Face it: nobody says 100% interesting things.
I certainly don’t. I’m certain you don’t either. Not even Stephen Fry does.
Happily, when you’re podcasting, this isn’t a problem, because unlike radio or real-life conversation, podcasting is not live. And therefore you can reap the benefits of the most magnificent part of the process: editing.
We edit the shit out of Answer Me This!, and I mean that both literally (i) and figuratively (ii):
i) Although we’ve chosen which questions we’re going to answer each week, we don’t decide what we’re going to say before the recording, so the conversational results are not predictable. Sometimes a very unexpected tangent will produce some Class A material, which we never could have planned; other times, it’s just not good. But thanks to editing, nobody ever need hear that stuff! Goodbye, shit. Goodbye forever.

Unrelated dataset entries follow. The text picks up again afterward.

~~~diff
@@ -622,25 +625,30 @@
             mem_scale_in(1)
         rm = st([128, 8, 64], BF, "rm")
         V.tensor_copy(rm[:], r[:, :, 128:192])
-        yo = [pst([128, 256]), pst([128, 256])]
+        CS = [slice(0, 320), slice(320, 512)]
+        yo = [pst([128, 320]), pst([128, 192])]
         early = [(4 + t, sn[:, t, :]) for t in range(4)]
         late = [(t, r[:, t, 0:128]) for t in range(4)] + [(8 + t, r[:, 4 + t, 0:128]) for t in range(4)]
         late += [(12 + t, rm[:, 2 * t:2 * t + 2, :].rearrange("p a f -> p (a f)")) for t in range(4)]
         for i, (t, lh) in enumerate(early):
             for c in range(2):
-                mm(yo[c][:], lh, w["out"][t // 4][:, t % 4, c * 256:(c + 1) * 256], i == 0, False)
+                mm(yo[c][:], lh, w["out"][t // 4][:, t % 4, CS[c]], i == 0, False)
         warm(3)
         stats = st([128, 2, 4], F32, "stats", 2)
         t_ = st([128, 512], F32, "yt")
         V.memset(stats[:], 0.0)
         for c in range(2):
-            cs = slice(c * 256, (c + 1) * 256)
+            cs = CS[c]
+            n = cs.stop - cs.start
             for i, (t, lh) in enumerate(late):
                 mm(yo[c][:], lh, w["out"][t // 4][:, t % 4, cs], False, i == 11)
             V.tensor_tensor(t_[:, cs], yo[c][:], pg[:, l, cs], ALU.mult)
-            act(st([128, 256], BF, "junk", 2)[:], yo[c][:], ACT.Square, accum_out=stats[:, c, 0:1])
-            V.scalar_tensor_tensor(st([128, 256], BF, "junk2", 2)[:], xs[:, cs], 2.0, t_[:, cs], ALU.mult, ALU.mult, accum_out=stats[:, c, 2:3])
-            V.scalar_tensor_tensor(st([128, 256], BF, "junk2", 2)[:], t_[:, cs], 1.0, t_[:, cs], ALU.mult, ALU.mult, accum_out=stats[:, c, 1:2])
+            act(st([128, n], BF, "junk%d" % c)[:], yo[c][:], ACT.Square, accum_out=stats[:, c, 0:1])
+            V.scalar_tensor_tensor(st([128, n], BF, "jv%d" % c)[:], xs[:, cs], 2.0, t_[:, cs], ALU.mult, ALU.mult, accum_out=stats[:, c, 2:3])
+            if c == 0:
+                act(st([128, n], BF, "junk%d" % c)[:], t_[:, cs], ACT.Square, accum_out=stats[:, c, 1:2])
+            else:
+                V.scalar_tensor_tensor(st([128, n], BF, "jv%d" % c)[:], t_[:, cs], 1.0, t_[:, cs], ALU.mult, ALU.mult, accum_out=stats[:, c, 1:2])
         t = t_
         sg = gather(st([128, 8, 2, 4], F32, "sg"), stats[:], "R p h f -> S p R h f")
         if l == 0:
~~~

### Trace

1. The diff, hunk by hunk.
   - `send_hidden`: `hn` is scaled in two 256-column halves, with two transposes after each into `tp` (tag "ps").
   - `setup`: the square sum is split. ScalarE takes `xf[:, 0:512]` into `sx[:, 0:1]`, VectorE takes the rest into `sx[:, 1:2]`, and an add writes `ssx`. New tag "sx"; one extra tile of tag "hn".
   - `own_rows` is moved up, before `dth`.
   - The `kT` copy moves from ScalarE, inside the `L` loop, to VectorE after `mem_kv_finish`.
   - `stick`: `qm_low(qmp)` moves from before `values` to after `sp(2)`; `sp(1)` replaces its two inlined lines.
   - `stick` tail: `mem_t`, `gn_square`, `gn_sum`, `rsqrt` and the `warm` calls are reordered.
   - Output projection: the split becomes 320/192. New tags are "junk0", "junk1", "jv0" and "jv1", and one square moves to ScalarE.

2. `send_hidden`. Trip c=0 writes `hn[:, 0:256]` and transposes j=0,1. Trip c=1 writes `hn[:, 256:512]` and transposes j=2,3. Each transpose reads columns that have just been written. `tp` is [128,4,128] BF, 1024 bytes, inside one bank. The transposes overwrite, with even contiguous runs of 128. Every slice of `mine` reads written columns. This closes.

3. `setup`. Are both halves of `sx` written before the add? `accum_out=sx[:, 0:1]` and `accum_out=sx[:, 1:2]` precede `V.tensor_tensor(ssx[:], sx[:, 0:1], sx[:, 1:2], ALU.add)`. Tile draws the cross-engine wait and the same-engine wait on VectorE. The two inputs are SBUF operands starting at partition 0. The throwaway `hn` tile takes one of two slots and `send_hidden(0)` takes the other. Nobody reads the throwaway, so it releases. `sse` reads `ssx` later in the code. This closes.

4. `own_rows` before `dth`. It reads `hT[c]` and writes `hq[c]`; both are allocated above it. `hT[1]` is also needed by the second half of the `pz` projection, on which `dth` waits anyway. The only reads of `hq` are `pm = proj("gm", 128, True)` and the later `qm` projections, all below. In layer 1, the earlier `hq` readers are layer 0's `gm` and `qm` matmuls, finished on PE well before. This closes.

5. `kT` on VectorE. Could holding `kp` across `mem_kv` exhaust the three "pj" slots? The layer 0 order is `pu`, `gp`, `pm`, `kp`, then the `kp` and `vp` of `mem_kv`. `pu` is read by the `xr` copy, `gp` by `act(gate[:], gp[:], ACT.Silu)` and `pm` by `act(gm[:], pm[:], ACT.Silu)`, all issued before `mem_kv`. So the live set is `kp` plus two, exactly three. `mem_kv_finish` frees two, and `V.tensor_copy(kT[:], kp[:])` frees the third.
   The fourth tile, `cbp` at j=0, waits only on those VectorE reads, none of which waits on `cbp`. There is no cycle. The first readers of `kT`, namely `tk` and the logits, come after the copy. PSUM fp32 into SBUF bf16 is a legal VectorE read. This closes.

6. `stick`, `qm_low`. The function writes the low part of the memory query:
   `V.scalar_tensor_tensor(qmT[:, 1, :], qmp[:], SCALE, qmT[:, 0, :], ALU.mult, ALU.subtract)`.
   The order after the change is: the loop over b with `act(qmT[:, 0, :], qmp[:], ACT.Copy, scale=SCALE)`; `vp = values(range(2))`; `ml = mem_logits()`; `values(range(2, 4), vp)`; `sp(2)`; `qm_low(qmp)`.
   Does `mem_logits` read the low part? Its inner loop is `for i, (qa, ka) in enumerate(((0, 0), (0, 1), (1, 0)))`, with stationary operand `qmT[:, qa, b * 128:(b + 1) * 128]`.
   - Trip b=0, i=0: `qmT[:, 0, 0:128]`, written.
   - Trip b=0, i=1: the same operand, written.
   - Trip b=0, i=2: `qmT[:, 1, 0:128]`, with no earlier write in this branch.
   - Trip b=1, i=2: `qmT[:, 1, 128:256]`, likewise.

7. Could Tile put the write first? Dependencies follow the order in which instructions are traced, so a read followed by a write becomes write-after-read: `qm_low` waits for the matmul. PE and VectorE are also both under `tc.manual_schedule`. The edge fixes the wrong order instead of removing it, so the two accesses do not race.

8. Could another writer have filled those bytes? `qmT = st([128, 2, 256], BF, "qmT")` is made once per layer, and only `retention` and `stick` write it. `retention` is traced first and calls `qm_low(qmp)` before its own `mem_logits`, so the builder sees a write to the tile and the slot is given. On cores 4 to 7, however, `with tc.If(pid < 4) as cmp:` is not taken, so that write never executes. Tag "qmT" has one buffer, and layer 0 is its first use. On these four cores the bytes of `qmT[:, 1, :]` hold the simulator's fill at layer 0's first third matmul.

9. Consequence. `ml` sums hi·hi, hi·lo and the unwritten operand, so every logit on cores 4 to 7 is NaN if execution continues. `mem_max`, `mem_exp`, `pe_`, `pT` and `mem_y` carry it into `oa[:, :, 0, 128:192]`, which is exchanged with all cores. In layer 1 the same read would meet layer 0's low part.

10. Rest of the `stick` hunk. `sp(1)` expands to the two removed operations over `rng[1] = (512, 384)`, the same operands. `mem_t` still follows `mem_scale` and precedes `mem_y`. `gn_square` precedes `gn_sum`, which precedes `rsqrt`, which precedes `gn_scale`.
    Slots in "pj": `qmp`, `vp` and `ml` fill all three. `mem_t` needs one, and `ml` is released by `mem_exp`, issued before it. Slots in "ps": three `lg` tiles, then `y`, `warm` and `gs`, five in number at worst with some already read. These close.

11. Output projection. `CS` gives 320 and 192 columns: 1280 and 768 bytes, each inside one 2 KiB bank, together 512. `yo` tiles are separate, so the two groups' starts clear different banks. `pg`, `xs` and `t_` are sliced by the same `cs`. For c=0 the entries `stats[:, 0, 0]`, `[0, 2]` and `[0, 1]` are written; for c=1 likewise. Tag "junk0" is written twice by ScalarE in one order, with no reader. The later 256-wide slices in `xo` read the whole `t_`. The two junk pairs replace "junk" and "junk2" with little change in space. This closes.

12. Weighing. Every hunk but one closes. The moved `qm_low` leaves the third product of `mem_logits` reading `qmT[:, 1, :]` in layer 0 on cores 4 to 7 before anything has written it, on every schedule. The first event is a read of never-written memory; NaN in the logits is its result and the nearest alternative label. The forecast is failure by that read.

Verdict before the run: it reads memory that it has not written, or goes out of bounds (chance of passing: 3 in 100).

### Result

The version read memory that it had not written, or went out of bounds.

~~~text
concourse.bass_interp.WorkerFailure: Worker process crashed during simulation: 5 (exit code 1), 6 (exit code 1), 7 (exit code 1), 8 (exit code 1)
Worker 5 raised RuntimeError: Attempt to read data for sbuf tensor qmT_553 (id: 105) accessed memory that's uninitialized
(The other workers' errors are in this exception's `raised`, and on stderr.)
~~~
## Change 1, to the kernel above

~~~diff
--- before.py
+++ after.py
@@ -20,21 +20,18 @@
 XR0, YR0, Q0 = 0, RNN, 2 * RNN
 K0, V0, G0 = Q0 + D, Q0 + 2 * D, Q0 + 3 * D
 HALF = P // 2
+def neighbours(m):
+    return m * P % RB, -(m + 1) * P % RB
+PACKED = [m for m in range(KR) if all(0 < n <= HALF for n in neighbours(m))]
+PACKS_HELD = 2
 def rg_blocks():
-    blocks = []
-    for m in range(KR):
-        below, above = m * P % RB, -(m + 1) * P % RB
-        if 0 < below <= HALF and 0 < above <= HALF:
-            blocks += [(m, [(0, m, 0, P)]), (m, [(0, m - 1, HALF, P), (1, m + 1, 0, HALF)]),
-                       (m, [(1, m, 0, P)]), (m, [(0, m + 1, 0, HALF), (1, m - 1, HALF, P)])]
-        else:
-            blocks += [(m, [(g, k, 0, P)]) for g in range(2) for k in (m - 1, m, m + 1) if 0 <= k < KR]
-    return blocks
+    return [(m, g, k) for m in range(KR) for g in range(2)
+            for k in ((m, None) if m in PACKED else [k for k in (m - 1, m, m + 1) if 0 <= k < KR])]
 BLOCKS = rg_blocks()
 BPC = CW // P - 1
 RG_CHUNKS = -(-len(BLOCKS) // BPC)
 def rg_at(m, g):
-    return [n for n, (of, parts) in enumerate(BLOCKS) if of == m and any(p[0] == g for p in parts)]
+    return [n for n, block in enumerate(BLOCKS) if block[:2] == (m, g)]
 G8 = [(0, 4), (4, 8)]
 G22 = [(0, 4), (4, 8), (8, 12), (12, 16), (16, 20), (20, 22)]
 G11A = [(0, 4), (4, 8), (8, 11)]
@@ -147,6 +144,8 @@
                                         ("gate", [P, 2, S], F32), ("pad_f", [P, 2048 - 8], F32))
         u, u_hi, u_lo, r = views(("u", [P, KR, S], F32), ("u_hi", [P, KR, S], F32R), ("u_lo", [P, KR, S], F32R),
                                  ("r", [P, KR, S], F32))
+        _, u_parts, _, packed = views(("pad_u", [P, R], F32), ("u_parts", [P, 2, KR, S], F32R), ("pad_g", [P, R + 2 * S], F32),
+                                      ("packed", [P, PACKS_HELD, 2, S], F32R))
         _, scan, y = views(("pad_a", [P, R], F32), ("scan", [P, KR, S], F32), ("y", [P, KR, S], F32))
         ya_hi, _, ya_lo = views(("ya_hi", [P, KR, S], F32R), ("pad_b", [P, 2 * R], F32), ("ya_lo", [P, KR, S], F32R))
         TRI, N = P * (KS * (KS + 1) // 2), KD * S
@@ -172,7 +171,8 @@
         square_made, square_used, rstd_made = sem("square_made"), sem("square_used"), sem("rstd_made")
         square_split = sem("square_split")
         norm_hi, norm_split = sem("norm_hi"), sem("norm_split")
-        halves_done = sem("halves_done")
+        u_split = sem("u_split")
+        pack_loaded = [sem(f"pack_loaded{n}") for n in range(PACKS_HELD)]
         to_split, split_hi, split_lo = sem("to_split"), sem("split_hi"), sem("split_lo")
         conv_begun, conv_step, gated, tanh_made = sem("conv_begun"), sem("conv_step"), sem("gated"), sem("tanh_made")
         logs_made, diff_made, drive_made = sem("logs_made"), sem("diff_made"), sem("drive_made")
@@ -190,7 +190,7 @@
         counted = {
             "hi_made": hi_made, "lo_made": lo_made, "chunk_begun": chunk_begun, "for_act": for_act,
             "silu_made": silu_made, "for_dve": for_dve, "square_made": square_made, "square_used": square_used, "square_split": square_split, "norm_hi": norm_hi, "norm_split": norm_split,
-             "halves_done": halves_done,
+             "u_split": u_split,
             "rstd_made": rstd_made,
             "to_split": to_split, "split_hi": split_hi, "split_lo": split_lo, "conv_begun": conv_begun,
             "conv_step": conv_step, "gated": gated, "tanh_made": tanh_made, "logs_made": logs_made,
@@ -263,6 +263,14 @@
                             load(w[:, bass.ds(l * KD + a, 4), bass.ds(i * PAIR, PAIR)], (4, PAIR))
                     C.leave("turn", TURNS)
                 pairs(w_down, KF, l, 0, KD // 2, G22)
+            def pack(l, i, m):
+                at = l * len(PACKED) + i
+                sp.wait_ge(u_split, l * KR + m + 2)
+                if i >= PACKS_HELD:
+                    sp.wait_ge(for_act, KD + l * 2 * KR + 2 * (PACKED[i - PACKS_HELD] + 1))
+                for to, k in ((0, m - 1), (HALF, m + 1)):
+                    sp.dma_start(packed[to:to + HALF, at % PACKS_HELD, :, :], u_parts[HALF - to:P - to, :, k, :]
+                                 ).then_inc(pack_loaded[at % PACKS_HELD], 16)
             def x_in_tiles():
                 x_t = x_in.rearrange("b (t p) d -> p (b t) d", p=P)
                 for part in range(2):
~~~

ii) We record around 90 minutes per episode, and cut that down to around 30 minutes. I do one rough edit on Logic; I send it to Olly, who writes a list of further cuts he wants made; then I do a final edit. So each podcast undergoes some 10 hours of editing. It may not sound like one, but it is a very highly polished turd.
In my opinion, absolutely every type of creative endeavour benefits from editing, but I think it’s particularly important in podcasting. Why? Because podcasts are on the internet. The internet is very entertaining. Your podcast is competing with the whole of the internet for your listener’s attention.
People complained that MTV reduced people’s attention spans to four minutes; well, online you have maybe 10, 20, 30 seconds to grab your listener’s attention, after which they’ll defect to the rest of the internet, and quite probably never give your podcast another shot. There really are so many funny videos of animals on YouTube, and so little time.
Bearing this in mind, keep your podcast tight, especially in the opening stretches of the show, and also in the early stages of your podcasting career, while you’re trying to gain an audience. Short but good is better than long and lacklustre. Numerous new podcasters have asked me to listen to their first efforts (never ask me to do something like that, I’m horribly critical) and so many of these are an hour or so of ‘Errr, I don’t know what to say’ and ‘Ummmm….Sorry, this is terrible!’ Better to cut out all of that stuff and release a 30-second podcast, I say ruthlessly. If the podcaster doesn’t sound like they’re enjoying it, there’s no way the listener will enjoy it. As for apologies and disparagement: self-deprecation has its place, of course, but I urge you not to leave in statements which imply to the listener that they shouldn’t be bothering to listen to your podcast. If your listener has been generous enough to offer you their ears, don’t censure them for having done that.
One must in fact hold the podcast-listener in great respect. They have not only chosen your podcast over the aforementioned All Of The Internet’s Wonders; they have leapt several hurdles in order to listen to it. Unlike radio, which might just be on in the background without anyone bothering to change the station all day, it’s pretty hard to find oneself listening to a podcast by accident. The listener has made a series of conscious decisions: to seek it out, to download it, to choose to listen to it at that moment. Repay this effort with a podcast which does not imply that your own amusement is considerably more important than theirs.
I’m not saying every podcast has to be as heavily edited as ours, but do not presume endless indulgence on the listener’s part. Although celebrities might expect an audience to be devoted enough to sit through their uncut musings, the rest of us can’t. And rightly so.